Sara Keating, for The Irish Times, recently wrote a fantastic piece on the background to some of the props in the current production of The Plough and The Stars at the Abbey. You’re only a click away if you want to read it.
One of the props dealt with was the pram belonging to Mrs. Gogan. She discussed the pram with prop maker Eimear Murphy.
The pram being used for the looting in Act Three is one of the oldest props at the Abbey. An original Victorian pram, it was used in the very first production of the play and every production since. Over 100 years old, it is in a delicate state; “one of the wheels is just taped on at this stage”, Murphy says. It was also badly damaged in the fire of 1951, so that while the frame of the pram is original, its casing isn’t. With its delicate frame and unique wooden handles it is totally authentic, and has been especially reserved over the years for The Plough and the Stars
The fire?
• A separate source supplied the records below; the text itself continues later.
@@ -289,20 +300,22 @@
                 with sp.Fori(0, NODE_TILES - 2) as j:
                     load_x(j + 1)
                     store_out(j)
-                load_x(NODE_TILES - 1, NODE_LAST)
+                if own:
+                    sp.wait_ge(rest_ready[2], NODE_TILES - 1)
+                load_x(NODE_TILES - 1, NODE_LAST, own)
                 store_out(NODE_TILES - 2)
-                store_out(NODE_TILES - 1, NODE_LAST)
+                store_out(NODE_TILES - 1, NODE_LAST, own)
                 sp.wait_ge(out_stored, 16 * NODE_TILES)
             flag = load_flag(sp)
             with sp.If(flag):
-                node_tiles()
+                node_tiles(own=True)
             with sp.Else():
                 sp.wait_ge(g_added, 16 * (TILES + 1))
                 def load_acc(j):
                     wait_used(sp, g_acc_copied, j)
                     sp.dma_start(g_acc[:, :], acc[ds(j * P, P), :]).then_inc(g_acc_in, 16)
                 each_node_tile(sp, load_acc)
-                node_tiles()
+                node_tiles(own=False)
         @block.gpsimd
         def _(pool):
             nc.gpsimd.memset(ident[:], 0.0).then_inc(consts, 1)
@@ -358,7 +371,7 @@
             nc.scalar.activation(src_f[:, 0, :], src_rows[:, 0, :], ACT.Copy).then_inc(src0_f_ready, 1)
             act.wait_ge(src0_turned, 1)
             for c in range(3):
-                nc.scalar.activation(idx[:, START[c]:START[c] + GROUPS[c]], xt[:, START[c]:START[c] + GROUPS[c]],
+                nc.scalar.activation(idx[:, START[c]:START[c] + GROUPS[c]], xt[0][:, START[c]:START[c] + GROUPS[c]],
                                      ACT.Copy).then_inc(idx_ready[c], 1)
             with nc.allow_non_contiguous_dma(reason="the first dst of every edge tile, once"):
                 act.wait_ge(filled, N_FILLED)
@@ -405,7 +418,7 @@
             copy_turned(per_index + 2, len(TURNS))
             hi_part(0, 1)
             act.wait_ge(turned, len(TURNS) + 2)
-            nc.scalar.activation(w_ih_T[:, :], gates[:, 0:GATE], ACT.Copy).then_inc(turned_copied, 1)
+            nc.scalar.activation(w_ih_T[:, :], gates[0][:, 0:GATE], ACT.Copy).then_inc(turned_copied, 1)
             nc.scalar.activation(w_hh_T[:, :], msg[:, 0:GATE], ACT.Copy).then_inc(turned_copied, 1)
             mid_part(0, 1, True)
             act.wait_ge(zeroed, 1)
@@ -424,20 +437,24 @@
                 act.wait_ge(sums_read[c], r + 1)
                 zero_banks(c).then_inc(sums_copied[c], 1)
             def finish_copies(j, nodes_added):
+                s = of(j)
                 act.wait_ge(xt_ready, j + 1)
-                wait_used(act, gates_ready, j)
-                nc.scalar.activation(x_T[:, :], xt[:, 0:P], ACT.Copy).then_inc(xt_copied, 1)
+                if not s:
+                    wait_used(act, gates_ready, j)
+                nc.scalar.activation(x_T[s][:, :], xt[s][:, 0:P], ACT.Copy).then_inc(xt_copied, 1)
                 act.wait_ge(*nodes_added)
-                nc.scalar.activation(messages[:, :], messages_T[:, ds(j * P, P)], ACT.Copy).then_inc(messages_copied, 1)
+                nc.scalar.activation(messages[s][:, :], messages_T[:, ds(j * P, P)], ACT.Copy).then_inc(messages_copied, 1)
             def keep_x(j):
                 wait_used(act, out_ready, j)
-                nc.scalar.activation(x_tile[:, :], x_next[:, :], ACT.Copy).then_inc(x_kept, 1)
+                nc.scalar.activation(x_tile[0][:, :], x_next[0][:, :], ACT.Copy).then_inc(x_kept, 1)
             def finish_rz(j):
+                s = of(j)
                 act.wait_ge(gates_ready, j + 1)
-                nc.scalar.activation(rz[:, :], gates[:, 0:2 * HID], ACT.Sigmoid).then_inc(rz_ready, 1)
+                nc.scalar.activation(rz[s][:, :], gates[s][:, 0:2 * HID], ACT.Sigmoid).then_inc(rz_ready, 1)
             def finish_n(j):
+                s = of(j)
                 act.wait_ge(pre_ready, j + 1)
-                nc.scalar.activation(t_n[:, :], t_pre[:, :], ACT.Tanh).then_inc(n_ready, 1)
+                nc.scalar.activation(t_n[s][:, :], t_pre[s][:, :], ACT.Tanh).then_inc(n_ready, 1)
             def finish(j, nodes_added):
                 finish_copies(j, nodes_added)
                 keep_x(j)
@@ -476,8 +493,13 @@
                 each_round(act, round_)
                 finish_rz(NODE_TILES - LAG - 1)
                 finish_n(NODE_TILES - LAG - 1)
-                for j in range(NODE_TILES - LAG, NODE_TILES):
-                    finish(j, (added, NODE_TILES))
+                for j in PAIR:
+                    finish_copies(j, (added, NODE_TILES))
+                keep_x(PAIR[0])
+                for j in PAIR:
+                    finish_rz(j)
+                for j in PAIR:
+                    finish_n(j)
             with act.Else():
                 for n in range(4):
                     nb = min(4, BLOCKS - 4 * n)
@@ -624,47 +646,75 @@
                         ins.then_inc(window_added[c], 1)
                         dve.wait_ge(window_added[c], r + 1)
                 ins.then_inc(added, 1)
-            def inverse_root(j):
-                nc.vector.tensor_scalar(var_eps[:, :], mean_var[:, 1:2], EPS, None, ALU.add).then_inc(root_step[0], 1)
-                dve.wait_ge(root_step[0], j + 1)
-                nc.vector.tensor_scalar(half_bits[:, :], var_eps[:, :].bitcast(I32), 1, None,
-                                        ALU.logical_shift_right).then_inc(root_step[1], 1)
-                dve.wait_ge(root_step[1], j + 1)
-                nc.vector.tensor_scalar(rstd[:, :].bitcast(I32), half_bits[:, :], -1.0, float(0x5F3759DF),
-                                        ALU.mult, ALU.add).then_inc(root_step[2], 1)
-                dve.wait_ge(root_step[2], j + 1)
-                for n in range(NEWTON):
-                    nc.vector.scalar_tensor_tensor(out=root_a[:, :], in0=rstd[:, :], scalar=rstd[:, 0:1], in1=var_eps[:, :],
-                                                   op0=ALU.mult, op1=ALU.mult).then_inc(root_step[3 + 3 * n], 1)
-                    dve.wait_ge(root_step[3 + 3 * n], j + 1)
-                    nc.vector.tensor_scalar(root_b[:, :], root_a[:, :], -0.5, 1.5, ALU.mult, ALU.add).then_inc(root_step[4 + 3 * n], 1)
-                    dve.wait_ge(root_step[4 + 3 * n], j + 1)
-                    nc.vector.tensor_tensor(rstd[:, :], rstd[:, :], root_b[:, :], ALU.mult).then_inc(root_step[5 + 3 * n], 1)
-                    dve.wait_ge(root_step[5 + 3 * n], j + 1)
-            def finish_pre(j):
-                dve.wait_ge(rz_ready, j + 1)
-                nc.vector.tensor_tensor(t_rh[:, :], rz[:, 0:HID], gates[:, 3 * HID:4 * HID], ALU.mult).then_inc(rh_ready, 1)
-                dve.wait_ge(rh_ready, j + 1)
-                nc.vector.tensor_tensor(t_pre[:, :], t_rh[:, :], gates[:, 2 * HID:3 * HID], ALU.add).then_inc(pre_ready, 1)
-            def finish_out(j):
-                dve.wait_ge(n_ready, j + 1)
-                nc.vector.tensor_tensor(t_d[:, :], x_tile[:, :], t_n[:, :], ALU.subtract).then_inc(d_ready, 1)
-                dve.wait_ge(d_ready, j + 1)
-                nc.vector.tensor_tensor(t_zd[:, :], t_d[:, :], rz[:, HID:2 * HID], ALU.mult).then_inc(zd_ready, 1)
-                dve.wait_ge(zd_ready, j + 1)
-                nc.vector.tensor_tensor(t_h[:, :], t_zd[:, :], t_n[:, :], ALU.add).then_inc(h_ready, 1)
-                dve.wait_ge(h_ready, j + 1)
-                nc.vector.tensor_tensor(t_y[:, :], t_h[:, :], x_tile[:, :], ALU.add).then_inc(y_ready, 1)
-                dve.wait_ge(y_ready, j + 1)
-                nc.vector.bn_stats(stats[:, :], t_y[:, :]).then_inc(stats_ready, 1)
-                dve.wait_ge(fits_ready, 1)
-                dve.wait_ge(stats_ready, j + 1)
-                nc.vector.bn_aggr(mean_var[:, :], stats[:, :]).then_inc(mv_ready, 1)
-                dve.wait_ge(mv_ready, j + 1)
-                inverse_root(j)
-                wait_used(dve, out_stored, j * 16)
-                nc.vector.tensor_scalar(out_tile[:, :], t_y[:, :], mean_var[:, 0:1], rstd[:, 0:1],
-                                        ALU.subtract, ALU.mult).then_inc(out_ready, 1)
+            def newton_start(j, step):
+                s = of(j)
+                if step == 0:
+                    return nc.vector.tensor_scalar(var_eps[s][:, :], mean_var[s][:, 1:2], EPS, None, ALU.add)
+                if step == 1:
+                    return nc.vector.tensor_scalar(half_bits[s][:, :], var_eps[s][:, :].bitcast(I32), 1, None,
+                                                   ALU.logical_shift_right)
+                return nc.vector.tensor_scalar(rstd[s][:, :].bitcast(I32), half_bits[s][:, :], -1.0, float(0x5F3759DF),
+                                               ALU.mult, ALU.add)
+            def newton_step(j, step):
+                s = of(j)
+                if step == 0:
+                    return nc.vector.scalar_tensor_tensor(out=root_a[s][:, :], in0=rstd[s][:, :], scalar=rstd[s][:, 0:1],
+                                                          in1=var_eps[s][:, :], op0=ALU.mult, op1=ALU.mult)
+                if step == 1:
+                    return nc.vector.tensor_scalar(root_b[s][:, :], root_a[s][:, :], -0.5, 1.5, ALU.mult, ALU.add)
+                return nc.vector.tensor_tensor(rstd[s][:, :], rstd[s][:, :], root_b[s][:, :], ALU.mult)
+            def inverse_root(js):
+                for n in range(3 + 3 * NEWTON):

Well, on July 18 1951 a fire ripped the home of the Abbey apart.The great history of the Dublin Fire Brigade compiled by Tom Geraghty and Trevor Whitehead noted that in was the busiest night of the year for the Brigade, with nine crews fighting the blaze.
What had been the former Mechanic’s Institute and City Morgue was just a gaunt dangerous skeleton festooned with The Plough and the Stars posters, and the ghost of Yeats was left to haunt an eerie smoke-filled chamber.
Flann O’ Brien (Or eh…Myles na gCopaleen) dealt with the fire in his excellent Cruiskeen Lawn column on July 25, 1951. Writing about plans to stage some major plays in the Peacock, he quipped that.
At the moment the company purports to be playing The Plough and the Stars in the Peacock. Why not Juno in the Peacock?
Or why not Autumn Fire?
No, I’m probably wrong- The Plough is probably the right play. After all, it brought the house down.
Excellent.
The photograph below is a gem, showing Fireman Frank Brennan salvaging the above mentioned pram from the ruins of the Abbey.
Thanks are due to the Dublin Fire Brigade Museum for the use of the image. What survived of the pram can be seen on stage in the current run of the O’ Casey play.